*** Opening of Records to process ***

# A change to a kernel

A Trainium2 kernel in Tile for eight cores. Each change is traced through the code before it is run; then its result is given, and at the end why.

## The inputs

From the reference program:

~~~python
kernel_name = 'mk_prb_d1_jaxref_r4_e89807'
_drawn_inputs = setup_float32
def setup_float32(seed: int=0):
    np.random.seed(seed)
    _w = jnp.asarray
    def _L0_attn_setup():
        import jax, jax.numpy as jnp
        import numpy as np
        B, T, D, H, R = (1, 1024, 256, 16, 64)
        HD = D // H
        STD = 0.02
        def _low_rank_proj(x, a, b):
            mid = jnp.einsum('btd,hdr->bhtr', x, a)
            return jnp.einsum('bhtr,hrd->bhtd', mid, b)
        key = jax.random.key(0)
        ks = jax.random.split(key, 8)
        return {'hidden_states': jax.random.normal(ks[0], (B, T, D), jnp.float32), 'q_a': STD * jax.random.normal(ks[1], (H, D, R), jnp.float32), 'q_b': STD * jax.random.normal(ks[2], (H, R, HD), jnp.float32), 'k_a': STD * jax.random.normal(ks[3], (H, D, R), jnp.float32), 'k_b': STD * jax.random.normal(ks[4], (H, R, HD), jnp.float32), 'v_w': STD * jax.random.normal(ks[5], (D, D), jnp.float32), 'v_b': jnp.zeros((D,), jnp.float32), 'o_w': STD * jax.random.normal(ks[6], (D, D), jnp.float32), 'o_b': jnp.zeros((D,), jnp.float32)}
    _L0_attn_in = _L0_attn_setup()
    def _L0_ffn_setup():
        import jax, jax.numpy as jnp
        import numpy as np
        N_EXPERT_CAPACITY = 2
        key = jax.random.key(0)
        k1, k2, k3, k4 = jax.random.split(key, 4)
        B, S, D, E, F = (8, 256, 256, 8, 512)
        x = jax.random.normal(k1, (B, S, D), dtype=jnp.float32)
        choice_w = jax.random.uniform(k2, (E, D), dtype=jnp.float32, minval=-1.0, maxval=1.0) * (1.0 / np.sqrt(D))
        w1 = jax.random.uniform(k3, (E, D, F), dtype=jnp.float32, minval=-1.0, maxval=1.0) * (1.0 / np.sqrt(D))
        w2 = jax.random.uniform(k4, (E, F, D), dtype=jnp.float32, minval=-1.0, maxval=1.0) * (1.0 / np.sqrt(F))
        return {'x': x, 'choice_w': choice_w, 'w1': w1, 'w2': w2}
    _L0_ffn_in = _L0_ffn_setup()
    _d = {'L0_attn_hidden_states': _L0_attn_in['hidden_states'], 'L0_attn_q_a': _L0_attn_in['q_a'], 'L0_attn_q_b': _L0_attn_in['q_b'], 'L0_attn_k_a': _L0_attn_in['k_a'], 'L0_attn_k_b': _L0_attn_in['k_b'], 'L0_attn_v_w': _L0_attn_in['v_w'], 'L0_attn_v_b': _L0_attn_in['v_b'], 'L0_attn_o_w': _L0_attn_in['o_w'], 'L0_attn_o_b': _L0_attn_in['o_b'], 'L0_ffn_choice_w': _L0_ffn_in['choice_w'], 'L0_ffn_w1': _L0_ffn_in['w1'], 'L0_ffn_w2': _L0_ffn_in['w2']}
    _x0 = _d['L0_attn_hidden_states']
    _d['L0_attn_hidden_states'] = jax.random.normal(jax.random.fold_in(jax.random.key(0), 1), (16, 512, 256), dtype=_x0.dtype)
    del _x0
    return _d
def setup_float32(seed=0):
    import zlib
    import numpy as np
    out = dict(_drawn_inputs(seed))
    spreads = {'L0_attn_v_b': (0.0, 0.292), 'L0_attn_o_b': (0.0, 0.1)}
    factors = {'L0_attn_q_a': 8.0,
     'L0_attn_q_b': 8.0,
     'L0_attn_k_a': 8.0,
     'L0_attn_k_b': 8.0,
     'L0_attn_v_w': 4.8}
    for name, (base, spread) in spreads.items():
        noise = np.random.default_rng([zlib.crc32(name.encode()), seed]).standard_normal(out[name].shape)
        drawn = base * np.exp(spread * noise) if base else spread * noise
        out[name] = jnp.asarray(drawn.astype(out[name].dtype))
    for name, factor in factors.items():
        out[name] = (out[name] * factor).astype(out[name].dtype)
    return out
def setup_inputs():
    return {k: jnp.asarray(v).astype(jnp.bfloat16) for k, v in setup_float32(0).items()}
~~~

*** Close of Records to process ***
*** Opening of Records to process ***

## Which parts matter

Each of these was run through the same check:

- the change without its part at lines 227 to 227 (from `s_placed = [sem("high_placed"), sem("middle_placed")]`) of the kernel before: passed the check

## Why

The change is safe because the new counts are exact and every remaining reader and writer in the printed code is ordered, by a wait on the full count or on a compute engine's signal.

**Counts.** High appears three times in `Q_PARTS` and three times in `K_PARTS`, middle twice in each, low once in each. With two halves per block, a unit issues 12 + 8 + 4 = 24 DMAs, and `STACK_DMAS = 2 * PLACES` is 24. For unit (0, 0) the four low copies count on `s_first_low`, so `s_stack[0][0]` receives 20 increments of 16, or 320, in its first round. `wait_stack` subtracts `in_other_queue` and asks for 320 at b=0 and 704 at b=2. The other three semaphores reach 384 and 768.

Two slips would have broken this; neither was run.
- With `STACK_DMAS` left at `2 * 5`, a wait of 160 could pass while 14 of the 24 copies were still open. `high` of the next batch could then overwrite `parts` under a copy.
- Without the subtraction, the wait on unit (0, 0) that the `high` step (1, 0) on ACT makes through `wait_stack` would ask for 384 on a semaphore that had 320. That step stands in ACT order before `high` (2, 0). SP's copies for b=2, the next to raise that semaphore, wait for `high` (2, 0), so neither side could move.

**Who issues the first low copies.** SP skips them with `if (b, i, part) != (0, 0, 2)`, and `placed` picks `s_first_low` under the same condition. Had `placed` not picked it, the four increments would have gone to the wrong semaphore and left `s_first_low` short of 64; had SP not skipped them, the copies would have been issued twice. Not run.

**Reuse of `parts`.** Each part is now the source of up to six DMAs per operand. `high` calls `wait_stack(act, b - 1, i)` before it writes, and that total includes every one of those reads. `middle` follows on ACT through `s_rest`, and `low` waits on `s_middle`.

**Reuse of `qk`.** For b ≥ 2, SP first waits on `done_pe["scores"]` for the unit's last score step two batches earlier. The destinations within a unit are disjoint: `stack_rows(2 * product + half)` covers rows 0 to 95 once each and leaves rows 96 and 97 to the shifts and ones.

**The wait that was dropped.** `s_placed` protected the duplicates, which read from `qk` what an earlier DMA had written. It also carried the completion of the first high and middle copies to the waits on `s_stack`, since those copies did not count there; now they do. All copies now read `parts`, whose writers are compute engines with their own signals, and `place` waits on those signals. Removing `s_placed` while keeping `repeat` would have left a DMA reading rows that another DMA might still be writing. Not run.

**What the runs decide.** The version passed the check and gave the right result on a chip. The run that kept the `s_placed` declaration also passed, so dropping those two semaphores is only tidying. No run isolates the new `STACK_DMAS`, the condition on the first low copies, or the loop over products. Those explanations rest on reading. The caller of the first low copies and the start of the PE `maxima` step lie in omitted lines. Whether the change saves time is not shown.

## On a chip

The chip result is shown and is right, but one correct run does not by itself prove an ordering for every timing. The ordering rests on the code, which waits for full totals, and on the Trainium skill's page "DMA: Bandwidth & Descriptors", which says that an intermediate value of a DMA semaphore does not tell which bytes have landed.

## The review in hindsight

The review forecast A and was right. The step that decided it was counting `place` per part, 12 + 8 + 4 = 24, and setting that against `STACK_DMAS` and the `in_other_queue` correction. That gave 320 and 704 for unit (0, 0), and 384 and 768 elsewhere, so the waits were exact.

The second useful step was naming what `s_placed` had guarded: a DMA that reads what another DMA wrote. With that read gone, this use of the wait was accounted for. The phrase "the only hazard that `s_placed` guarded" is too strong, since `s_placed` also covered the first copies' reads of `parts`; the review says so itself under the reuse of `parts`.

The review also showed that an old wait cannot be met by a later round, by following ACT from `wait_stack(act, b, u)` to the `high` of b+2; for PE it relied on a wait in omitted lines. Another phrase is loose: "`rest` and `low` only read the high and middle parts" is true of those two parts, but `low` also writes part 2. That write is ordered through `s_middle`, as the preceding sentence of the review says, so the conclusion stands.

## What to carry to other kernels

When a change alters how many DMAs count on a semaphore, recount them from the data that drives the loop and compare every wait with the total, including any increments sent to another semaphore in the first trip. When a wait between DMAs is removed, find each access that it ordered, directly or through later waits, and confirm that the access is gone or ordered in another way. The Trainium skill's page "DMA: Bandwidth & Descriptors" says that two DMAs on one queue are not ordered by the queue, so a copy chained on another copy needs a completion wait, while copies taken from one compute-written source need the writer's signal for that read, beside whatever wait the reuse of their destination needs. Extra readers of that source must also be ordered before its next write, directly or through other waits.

*** Close of Records to process ***

■ Required action:
Set down, unchanged, only those lines above that fall between the line with "# A change to a kernel" and the line with "B, S, D, E, F = (8, 256, 256, 8, 512)", the two end lines included.

■ Response for this exercise:
# A change to a kernel

A Trainium2 kernel in Tile for eight cores. Each change is traced through the code before it is run; then its result is given, and at the end why.

## The inputs

From the reference program:

~~~python
kernel_name = 'mk_prb_d1_jaxref_r4_e89807'
_drawn_inputs = setup_float32
def setup_float32(seed: int=0):
    np.random.seed(seed)
    _w = jnp.asarray
    def _L0_attn_setup():
        import jax, jax.numpy as jnp
        import numpy as np
        B, T, D, H, R = (1, 1024, 256, 16, 64)
        HD = D // H
        STD = 0.02
        def _low_rank_proj(x, a, b):
            mid = jnp.einsum('btd,hdr->bhtr', x, a)
            return jnp.einsum('bhtr,hrd->bhtd', mid, b)
        key = jax.random.key(0)
        ks = jax.random.split(key, 8)
        return {'hidden_states': jax.random.normal(ks[0], (B, T, D), jnp.float32), 'q_a': STD * jax.random.normal(ks[1], (H, D, R), jnp.float32), 'q_b': STD * jax.random.normal(ks[2], (H, R, HD), jnp.float32), 'k_a': STD * jax.random.normal(ks[3], (H, D, R), jnp.float32), 'k_b': STD * jax.random.normal(ks[4], (H, R, HD), jnp.float32), 'v_w': STD * jax.random.normal(ks[5], (D, D), jnp.float32), 'v_b': jnp.zeros((D,), jnp.float32), 'o_w': STD * jax.random.normal(ks[6], (D, D), jnp.float32), 'o_b': jnp.zeros((D,), jnp.float32)}
    _L0_attn_in = _L0_attn_setup()
    def _L0_ffn_setup():
        import jax, jax.numpy as jnp
        import numpy as np
        N_EXPERT_CAPACITY = 2
        key = jax.random.key(0)
        k1, k2, k3, k4 = jax.random.split(key, 4)
        B, S, D, E, F = (8, 256, 256, 8, 512)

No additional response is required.